:: Aim of the task ::
For each line below that includes the word "needs", make a copy.

:: Dataset extract ::
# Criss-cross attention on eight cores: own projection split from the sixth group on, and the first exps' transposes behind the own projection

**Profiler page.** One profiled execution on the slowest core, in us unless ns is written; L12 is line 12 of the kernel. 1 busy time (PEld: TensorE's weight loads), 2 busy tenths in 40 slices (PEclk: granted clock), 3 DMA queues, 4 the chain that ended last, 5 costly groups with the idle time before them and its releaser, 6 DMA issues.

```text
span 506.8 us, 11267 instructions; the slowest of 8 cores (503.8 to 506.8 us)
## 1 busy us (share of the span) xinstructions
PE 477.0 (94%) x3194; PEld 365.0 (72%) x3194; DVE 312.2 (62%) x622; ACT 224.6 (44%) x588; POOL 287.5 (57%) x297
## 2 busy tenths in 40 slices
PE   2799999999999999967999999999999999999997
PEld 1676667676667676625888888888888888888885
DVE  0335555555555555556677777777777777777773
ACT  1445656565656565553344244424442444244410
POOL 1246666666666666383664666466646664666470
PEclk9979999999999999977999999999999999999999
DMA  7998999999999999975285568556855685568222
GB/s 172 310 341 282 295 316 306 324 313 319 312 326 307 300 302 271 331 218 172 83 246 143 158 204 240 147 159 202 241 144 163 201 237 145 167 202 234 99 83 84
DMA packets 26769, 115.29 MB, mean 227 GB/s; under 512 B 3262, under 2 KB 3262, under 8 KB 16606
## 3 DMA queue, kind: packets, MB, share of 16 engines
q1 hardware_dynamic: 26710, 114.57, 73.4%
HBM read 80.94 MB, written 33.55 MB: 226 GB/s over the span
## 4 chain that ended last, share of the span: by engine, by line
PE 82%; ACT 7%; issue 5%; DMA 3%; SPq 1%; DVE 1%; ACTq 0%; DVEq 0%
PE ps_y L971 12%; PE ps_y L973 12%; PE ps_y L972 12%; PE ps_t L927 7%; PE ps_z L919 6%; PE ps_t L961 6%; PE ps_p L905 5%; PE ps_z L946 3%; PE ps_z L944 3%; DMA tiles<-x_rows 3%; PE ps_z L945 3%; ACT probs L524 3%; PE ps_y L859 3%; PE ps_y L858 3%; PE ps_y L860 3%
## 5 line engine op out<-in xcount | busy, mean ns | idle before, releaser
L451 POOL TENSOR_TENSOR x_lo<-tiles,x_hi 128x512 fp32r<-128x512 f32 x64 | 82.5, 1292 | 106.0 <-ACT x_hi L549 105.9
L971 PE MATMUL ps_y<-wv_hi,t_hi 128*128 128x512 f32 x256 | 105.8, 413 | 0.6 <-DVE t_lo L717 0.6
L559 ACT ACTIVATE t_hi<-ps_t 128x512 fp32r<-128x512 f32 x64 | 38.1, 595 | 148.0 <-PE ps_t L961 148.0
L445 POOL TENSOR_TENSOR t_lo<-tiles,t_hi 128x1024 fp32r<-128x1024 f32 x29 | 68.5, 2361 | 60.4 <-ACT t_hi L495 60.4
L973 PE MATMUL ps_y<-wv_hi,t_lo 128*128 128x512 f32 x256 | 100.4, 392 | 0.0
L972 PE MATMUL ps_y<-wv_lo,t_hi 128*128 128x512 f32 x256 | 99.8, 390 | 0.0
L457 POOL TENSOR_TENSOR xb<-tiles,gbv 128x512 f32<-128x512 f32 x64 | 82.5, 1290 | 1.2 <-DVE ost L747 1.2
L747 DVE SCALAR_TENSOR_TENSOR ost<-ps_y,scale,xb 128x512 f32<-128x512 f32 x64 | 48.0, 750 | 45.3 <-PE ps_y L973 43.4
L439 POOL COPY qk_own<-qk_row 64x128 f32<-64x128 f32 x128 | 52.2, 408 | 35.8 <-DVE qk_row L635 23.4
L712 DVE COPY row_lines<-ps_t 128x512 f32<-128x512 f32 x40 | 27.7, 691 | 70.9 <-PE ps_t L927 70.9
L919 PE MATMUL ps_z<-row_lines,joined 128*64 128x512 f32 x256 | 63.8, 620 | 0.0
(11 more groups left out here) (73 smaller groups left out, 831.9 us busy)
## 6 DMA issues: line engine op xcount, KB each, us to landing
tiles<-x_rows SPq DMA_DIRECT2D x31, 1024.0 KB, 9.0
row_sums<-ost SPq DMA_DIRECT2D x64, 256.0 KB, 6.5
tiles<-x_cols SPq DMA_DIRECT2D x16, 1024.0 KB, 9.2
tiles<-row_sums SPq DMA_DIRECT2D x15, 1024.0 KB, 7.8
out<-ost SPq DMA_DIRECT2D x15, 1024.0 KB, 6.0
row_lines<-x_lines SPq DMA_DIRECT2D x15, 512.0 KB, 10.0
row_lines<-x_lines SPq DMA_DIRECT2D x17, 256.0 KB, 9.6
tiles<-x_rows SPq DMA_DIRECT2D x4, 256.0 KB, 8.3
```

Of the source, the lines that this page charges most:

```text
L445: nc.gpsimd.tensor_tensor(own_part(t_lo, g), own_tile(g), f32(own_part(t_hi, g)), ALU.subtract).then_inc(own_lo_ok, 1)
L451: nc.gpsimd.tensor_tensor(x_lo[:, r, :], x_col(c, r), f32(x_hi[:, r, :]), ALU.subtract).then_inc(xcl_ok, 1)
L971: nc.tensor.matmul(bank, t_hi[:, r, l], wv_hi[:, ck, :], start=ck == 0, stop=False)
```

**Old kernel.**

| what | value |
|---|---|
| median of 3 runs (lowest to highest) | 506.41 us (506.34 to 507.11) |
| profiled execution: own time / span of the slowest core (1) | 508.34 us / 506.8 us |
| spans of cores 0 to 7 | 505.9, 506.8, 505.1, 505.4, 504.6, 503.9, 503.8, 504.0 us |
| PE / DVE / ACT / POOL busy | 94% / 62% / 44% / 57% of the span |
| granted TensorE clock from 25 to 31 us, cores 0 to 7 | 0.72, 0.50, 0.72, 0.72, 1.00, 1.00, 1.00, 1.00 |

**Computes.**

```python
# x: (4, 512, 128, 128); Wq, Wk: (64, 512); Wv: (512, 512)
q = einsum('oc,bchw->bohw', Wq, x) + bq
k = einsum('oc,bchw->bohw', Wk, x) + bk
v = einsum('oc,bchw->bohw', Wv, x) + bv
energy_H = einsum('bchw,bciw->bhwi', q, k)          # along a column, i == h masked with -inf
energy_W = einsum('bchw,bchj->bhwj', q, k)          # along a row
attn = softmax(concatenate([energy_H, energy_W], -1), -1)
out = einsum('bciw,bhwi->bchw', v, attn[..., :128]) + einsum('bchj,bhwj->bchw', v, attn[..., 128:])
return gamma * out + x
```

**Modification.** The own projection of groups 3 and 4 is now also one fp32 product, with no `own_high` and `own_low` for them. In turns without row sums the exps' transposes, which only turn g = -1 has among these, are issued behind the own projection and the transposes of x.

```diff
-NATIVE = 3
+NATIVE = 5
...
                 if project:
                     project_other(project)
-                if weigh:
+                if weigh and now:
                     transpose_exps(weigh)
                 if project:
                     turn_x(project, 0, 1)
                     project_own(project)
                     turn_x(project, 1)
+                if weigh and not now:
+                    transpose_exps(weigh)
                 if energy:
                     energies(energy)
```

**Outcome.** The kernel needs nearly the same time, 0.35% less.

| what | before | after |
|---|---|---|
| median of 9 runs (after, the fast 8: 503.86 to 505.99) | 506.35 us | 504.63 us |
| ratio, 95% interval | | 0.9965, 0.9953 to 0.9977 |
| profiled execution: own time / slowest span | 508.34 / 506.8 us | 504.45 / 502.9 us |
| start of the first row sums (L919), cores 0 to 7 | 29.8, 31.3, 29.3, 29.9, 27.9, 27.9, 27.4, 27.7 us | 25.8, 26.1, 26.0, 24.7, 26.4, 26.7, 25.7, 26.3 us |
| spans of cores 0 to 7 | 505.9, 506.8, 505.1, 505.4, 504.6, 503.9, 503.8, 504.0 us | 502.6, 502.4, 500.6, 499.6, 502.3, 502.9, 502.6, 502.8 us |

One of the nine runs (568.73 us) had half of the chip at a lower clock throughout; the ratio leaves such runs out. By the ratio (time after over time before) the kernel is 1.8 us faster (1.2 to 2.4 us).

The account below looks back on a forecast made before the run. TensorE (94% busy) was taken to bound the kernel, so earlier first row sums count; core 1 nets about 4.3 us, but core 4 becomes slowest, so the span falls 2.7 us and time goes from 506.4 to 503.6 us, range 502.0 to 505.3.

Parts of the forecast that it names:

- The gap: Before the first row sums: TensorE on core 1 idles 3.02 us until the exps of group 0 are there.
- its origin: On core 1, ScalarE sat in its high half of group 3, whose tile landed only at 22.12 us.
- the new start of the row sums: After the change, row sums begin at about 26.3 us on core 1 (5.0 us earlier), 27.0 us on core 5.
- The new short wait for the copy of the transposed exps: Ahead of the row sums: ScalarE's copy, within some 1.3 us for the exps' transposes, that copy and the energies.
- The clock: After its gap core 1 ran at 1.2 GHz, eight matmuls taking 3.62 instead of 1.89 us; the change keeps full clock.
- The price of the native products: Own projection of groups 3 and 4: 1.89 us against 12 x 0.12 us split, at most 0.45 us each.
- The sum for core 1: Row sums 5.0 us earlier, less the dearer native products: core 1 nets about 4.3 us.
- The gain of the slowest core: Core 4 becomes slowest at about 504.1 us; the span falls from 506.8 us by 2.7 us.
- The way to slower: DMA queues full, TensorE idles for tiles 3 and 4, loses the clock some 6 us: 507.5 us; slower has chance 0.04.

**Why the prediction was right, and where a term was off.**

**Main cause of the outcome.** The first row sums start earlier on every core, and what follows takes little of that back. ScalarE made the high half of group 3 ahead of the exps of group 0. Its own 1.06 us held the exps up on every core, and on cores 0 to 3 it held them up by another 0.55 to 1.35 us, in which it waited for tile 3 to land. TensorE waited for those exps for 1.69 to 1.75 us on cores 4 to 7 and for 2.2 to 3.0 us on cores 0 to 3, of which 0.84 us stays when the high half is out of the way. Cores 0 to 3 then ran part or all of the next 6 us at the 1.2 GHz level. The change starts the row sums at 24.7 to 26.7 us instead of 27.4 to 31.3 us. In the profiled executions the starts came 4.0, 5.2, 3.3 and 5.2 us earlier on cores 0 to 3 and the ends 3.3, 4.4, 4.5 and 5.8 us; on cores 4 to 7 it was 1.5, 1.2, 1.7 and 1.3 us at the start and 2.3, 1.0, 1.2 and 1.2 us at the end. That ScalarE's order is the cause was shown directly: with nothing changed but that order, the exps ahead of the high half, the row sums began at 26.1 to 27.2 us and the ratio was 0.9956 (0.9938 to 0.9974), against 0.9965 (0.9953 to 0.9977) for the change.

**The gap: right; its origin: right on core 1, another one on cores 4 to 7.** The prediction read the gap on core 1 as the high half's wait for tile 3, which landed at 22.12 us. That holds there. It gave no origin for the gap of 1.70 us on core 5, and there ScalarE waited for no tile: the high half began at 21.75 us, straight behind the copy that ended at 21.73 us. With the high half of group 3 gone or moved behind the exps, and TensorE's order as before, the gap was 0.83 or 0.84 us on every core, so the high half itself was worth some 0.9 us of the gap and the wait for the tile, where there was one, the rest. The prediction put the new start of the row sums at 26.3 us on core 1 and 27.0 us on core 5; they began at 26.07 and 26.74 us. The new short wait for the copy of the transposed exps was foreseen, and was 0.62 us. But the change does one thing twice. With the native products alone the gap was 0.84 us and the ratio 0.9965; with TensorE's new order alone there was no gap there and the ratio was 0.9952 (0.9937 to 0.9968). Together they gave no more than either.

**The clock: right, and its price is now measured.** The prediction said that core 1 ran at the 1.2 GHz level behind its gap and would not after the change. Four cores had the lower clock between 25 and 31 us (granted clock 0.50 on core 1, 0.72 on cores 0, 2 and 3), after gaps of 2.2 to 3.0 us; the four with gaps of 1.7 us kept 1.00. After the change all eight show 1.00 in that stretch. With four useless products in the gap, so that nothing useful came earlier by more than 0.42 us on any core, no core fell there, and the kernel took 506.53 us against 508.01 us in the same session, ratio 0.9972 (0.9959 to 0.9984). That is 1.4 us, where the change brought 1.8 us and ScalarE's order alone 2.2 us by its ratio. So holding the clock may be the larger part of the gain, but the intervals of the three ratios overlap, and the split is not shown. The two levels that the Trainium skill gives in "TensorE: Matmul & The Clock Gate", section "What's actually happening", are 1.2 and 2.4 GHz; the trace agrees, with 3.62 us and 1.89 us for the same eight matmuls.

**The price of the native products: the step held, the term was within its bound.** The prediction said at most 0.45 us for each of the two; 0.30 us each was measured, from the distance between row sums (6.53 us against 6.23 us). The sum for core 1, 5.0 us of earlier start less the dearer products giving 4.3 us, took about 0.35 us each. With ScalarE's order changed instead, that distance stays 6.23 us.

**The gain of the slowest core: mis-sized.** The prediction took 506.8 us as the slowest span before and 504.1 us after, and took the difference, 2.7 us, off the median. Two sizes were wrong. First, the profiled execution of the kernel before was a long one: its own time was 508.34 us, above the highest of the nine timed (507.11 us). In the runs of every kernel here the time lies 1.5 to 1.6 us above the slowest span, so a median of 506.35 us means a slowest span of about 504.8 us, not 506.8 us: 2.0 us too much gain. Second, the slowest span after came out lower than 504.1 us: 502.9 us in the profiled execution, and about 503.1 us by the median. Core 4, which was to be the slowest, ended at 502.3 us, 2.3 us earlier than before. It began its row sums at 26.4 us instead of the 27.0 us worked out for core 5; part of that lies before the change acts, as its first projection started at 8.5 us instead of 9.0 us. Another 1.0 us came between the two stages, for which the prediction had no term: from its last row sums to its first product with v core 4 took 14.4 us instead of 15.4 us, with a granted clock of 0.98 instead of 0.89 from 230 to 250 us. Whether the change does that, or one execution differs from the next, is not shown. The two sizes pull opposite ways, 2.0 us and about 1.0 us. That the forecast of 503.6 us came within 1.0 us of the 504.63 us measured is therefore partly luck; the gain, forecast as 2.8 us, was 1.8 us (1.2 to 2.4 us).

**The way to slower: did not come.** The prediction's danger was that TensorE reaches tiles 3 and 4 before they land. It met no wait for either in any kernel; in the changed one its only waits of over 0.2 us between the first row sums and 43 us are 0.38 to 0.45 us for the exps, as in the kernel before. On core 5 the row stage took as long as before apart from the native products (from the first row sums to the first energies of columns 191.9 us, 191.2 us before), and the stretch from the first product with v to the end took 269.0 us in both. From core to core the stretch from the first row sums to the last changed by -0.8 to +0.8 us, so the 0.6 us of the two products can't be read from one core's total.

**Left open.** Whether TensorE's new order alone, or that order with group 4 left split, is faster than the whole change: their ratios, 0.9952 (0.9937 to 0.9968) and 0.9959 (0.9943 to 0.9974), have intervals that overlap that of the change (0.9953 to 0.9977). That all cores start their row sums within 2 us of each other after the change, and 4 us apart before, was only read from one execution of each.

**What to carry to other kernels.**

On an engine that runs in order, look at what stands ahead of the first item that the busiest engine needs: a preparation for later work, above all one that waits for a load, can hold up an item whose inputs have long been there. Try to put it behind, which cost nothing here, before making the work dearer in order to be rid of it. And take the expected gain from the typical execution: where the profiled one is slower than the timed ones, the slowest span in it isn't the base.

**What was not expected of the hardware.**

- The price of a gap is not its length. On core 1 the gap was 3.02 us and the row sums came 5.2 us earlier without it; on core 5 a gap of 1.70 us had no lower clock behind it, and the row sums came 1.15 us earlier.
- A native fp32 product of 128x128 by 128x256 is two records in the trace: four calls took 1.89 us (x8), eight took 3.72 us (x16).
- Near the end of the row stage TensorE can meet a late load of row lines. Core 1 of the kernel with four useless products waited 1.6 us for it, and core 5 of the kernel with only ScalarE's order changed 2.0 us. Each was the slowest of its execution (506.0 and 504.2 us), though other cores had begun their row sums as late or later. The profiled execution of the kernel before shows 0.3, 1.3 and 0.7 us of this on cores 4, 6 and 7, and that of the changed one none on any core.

:: Task output ::
**Outcome.** The kernel needs nearly the same time, 0.35% less.
On an engine that runs in order, look at what stands ahead of the first item that the busiest engine needs: a preparation for later work, above all one that waits for a load, can hold up an item whose inputs have long been there. Try to put it behind, which cost nothing here, before making the work dearer in order to be rid of it. And take the expected gain from the typical execution: where the profiled one is slower than the timed ones, the slowest span in it isn't the base.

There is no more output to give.